§ **Material supplied**
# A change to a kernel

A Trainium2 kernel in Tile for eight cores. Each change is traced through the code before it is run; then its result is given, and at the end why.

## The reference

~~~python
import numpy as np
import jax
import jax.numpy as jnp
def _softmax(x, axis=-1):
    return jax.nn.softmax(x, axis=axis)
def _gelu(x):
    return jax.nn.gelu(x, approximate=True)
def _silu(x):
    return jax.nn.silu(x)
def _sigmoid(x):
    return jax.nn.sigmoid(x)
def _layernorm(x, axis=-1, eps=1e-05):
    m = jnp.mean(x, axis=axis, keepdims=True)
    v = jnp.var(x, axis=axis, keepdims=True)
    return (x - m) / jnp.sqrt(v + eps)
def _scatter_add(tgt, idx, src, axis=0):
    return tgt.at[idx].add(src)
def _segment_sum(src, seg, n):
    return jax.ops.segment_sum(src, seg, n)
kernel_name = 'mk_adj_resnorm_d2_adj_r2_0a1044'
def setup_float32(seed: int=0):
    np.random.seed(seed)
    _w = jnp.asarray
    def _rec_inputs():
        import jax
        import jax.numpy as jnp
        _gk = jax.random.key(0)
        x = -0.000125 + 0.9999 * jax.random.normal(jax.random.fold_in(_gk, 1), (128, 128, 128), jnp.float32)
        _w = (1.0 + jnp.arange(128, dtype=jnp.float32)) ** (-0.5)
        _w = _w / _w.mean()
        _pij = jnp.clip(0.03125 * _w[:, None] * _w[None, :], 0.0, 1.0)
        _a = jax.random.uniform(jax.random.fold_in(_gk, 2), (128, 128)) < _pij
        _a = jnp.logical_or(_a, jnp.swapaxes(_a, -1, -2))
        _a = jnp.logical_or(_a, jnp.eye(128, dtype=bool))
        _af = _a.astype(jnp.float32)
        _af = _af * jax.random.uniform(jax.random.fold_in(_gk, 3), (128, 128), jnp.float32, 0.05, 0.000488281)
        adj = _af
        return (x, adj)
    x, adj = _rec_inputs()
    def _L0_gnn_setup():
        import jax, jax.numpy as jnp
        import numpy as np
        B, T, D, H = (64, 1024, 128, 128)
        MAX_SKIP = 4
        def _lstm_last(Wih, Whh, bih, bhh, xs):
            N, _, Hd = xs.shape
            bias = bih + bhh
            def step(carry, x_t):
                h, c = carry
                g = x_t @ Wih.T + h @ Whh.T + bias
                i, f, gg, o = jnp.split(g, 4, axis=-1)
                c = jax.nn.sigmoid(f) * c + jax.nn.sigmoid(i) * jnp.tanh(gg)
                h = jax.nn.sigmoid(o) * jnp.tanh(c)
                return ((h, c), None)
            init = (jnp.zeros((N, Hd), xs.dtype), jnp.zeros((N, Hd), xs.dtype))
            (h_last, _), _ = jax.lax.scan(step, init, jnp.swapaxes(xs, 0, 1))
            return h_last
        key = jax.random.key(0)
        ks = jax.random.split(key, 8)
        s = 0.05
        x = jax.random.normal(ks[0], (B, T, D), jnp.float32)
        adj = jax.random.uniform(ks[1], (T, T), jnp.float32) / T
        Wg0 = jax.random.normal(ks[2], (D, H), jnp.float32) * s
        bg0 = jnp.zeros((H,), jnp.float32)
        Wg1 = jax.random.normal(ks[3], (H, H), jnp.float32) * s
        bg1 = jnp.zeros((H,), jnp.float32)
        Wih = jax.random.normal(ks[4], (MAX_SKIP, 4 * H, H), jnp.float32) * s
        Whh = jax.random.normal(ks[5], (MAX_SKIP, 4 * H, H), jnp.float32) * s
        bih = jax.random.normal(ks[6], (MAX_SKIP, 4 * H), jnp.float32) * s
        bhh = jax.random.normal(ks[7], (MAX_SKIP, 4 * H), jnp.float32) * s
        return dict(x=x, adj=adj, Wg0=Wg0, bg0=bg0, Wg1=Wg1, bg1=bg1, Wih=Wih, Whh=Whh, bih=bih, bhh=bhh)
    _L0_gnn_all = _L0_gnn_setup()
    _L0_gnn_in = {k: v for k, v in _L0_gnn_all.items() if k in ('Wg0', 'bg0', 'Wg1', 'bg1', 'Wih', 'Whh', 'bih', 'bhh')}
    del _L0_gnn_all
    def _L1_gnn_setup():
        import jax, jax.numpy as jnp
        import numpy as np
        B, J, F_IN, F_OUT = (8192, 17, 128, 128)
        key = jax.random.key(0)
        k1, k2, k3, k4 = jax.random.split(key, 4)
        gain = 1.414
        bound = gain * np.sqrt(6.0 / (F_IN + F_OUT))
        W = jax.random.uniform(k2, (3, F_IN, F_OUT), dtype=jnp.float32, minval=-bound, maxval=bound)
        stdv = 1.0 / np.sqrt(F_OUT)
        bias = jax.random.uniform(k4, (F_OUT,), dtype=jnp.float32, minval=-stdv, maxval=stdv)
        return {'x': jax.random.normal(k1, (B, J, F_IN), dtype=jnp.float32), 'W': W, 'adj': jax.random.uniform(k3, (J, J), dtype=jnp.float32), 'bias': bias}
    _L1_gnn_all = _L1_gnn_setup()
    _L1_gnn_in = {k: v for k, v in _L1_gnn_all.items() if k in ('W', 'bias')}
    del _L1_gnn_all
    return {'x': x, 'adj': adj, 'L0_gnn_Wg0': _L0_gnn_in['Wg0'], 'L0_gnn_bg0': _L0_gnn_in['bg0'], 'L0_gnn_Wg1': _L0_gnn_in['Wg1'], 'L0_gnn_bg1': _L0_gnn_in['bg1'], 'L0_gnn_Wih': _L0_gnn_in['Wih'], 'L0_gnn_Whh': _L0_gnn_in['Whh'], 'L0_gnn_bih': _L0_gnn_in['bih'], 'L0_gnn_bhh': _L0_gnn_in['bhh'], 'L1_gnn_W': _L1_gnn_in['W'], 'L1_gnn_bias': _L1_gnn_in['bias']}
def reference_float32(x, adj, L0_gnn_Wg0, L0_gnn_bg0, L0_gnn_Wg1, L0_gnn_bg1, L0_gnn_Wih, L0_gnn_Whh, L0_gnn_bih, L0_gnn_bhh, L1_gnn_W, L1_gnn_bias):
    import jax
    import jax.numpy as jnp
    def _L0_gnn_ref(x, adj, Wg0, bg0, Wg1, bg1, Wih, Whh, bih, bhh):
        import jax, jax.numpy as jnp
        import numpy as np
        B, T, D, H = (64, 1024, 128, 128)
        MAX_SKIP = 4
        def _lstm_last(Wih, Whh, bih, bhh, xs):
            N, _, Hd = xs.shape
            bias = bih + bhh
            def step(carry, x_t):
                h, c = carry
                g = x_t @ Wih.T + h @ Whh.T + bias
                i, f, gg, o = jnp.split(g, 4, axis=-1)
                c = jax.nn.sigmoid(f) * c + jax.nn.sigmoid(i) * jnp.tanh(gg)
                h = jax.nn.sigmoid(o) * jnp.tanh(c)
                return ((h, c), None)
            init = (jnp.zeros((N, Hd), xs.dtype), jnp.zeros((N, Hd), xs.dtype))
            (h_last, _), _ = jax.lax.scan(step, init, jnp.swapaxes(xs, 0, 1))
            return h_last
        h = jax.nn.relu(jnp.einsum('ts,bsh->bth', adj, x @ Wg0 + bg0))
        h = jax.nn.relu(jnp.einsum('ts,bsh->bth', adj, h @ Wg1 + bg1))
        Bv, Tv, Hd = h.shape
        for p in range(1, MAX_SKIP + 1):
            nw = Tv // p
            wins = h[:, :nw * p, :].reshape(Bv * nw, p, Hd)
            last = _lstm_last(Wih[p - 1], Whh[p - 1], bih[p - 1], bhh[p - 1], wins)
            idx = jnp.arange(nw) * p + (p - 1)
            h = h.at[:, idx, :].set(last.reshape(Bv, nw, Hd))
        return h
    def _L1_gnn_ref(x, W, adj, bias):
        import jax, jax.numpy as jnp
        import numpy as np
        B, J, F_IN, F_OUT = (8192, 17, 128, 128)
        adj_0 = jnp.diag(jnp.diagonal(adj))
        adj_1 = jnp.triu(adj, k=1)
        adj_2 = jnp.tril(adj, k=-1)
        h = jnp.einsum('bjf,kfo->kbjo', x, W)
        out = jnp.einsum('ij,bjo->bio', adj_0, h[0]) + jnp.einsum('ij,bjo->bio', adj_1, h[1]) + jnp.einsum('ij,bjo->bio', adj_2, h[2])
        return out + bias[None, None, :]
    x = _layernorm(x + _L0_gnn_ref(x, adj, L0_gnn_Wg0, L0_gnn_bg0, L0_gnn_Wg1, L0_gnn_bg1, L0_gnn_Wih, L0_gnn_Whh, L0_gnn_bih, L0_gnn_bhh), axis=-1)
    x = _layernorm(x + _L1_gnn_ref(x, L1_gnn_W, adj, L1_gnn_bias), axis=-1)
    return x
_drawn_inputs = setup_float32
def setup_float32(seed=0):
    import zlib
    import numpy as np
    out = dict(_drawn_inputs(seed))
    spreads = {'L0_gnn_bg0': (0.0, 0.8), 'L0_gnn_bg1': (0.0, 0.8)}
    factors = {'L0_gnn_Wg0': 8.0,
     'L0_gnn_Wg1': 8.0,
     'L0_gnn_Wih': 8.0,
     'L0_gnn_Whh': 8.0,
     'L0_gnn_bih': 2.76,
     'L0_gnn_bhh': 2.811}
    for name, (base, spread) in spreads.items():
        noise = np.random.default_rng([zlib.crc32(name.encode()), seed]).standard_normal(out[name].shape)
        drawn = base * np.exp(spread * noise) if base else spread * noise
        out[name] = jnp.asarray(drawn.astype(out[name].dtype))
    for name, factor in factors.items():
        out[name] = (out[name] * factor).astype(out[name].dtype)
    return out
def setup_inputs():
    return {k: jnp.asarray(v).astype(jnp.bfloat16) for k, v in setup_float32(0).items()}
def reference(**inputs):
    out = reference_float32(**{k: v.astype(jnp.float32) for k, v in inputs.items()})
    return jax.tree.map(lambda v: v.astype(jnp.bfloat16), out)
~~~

§ **Task statement**
Please copy the lines in the records above between the one holding "v in _L0_gnn_all.items()" and the one holding "gain = 1.414", inclusive, exactly and with no other line.

§ **Solution to the problem**
    _L0_gnn_in = {k: v for k, v in _L0_gnn_all.items() if k in ('Wg0', 'bg0', 'Wg1', 'bg1', 'Wih', 'Whh', 'bih', 'bhh')}
    del _L0_gnn_all
    def _L1_gnn_setup():
        import jax, jax.numpy as jnp
        import numpy as np
        B, J, F_IN, F_OUT = (8192, 17, 128, 128)
        key = jax.random.key(0)
        k1, k2, k3, k4 = jax.random.split(key, 4)
        gain = 1.414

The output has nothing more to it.